In 2018, some investors filed a class-action lawsuit against BitConnect and several of its most prominent promoters, attempting to hold them liable under a violation of the 1933 Securities Act that blocks soliciting investments in unregistered securities. Glenn Arcaro, who had called himself BitConnect’s “number one promoter” and has already pleaded guilty to federal wire fraud charges, argued successfully in district court to dismiss the case, as the court ruled that the investors’ allegations did not amount to Arcaro actively trying to persuade them to invest.

However, the investors appealed, and now the 11th Circuit Court of Appeals has now ruled in their favor to reinstate the section 12 claim they cited, allowing the case to proceed against Arcaro and one of his regional promoters, Ryan Maasen.

The appeals court found that “when the promoters urged people to buy BitConnect coins in online videos, they still solicited the purchases that followed.” In their opinion, Judge Grant wrote, “Securities Act precedents do not restrict solicitations under the Act to targeted ones […] We never added that those efforts at persuasion must be personal or individualized.”

An attorney for the plaintiffs, David Silver, tweeted after the ruling that “the law is clear: promote on social media, you can and will be held liable.”

In a statement sent to The Verge, Silver added: “The appellate court today confirmed what so many of the BitConnect promoters themselves have conceded in their guilty pleas to the criminal charges brought against them: the BitConnect investment program is a fraud, and soliciting investors through social media channels does not exempt that fraud from the federal securities laws.”

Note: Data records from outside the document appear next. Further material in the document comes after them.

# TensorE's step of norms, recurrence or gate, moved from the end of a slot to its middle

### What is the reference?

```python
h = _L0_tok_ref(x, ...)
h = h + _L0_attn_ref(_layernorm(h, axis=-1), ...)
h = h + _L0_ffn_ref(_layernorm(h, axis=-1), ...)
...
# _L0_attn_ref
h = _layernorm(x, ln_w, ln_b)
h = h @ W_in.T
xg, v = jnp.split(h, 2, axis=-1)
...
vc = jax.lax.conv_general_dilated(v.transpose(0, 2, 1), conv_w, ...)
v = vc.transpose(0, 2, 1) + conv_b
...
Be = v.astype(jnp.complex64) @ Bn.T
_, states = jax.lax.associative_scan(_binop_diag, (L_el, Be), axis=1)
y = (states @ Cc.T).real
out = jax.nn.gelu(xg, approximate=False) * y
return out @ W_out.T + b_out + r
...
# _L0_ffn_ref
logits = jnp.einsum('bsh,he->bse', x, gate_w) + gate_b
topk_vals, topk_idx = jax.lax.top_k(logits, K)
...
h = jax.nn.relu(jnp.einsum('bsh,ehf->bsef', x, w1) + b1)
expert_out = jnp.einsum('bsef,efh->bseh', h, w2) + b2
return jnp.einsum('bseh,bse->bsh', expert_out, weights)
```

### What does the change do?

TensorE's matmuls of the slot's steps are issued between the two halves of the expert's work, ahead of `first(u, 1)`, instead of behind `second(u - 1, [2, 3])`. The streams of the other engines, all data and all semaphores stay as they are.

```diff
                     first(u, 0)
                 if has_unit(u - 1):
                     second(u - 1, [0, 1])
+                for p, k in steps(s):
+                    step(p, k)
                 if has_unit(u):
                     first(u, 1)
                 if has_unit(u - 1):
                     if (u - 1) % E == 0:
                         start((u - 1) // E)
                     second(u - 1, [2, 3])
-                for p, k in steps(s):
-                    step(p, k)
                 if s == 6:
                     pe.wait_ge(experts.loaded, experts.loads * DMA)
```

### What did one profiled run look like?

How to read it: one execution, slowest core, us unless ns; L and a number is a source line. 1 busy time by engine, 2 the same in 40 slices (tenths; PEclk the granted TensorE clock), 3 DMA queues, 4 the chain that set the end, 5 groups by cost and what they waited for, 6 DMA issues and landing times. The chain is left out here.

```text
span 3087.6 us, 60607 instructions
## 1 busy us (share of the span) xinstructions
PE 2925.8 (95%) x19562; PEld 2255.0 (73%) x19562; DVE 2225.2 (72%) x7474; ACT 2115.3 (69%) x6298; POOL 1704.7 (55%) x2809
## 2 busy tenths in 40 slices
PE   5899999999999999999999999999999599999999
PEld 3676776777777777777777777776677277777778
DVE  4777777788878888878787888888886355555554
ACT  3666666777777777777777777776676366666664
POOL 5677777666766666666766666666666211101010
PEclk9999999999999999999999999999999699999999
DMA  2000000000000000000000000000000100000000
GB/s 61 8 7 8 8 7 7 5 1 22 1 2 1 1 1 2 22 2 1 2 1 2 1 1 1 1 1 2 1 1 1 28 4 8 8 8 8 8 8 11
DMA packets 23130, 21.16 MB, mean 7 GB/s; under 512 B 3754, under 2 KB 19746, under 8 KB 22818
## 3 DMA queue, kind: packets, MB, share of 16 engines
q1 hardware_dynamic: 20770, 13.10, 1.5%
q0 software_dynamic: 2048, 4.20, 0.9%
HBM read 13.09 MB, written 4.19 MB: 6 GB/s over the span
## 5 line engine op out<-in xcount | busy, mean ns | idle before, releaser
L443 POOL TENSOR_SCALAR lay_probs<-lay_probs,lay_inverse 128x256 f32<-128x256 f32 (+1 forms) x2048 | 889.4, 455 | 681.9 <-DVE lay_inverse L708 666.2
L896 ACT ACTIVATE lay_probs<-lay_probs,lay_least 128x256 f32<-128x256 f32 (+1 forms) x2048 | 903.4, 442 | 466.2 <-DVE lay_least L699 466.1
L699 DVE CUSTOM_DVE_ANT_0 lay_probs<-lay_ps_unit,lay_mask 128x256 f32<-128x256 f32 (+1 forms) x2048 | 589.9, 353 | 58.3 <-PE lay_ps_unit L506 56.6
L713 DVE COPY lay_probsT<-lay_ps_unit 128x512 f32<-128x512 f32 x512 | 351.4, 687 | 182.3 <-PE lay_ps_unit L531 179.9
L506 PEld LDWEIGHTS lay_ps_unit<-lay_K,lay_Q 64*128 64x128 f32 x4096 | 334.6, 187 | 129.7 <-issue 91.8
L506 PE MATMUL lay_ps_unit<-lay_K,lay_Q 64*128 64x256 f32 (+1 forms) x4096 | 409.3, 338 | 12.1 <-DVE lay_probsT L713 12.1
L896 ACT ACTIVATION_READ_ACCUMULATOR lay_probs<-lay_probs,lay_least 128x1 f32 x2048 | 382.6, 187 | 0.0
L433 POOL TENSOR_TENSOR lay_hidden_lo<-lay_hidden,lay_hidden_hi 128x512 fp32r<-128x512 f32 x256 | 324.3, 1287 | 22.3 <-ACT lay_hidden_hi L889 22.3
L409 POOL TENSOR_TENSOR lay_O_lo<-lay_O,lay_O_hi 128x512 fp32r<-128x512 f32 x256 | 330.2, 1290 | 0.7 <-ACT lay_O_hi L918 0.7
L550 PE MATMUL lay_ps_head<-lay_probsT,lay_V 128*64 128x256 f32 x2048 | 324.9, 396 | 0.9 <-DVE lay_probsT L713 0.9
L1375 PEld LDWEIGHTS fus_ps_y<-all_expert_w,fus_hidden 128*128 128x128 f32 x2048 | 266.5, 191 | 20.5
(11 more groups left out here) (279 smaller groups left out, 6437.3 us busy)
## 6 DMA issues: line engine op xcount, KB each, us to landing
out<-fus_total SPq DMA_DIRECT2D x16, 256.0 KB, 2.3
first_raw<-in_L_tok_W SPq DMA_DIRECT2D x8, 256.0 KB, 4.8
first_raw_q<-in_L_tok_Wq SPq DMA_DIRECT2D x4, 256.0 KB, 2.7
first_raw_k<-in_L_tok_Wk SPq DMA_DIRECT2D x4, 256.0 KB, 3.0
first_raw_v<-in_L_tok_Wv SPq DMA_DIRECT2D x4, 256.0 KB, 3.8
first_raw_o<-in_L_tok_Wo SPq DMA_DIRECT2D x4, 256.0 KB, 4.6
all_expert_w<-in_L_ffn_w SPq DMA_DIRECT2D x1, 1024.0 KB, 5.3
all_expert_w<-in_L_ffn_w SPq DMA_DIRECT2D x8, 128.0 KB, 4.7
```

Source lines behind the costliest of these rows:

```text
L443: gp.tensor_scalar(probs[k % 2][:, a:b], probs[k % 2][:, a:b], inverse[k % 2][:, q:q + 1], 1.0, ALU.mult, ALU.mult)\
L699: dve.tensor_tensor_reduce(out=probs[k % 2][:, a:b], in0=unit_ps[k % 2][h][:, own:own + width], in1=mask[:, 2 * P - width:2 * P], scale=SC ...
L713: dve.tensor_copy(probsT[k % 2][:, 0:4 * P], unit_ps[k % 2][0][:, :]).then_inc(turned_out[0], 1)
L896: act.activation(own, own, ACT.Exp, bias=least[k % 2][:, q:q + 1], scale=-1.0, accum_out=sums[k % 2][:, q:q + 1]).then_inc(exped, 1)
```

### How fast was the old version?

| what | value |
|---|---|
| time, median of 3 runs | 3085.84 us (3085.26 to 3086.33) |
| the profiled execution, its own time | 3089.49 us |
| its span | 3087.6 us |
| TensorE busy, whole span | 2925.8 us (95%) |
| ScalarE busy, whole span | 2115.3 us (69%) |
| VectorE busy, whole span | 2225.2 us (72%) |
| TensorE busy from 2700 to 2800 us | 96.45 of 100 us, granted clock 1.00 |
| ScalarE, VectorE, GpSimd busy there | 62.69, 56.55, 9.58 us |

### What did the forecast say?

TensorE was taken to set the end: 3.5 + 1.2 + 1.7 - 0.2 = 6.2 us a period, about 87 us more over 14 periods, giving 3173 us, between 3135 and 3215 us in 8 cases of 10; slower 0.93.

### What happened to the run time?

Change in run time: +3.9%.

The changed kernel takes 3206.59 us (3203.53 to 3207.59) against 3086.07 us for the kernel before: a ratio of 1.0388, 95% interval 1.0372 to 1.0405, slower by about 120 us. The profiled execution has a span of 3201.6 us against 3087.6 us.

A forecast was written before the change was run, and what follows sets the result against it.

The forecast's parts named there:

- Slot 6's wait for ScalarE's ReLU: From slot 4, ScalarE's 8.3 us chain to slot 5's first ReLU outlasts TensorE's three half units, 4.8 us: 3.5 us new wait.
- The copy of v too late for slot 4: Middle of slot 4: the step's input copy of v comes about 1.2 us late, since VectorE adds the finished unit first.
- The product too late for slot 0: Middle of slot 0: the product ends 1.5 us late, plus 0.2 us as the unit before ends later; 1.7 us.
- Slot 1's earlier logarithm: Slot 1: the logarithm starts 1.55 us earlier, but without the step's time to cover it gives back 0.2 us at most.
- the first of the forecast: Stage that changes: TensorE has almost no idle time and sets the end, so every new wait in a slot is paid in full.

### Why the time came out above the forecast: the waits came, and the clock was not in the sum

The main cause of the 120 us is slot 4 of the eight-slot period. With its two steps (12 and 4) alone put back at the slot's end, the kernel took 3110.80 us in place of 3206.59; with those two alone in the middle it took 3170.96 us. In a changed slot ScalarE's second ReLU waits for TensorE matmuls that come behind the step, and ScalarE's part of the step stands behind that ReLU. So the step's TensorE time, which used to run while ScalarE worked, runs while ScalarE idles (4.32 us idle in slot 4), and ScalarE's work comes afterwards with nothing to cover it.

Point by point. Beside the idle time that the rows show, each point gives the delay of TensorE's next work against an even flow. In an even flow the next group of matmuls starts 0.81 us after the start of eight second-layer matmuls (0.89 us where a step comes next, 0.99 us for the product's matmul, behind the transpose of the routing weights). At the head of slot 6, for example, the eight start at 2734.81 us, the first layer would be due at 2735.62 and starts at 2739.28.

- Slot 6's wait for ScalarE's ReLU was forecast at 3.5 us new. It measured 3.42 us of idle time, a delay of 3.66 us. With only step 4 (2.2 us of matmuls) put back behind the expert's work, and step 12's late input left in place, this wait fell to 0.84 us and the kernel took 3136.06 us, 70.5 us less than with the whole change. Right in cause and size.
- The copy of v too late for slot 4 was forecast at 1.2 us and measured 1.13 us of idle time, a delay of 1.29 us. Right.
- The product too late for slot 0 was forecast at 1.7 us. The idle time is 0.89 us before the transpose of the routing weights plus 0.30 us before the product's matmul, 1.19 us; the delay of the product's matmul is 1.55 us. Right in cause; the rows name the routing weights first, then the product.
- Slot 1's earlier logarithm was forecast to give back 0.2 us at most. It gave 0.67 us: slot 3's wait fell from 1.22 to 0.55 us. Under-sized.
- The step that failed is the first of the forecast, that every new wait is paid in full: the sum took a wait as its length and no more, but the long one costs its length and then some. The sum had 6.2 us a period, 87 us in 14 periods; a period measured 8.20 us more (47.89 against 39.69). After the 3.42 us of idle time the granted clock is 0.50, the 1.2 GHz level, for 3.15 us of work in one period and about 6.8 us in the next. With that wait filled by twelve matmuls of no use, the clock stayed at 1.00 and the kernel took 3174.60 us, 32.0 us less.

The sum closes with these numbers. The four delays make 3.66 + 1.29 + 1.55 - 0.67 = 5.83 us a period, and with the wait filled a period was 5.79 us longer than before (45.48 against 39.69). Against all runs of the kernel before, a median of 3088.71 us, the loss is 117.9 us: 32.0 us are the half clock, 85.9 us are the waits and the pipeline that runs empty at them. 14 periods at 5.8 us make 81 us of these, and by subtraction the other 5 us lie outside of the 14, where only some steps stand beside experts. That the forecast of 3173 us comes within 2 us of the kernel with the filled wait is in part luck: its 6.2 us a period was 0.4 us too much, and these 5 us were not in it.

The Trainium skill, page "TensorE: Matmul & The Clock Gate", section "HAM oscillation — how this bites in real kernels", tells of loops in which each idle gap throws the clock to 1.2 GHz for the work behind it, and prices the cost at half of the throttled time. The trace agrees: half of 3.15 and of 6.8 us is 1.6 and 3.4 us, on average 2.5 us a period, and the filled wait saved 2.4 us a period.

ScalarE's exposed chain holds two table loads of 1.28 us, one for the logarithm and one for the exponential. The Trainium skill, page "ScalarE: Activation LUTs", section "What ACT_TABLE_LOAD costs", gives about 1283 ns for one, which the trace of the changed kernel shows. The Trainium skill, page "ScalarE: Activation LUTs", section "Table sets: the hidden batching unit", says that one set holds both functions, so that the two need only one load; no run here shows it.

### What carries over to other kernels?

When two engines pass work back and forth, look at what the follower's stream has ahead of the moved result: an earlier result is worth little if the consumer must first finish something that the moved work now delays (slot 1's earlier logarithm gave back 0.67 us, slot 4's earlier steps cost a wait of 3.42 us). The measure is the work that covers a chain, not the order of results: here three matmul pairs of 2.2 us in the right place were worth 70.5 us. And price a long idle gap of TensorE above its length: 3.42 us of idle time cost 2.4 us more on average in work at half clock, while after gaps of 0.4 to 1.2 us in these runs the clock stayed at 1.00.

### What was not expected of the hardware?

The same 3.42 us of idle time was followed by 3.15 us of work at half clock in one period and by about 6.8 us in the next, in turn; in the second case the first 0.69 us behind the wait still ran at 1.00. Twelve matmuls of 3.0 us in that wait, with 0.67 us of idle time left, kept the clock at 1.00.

Now, the attorney is inviting anyone who bought into a cryptocurrency, ICO, or “other investment” based on an online solicitation to reach out to him as well. How might this ruling apply to some of the tweets, TikToks, and YouTube videos you’ve seen? That could depend on regulators’ view of what counts as a security. Cryptocurrency like Bitcoin could qualify as a commodity and be in the clear in this instance, but ICOs, DAOs, and other products are on shakier ground.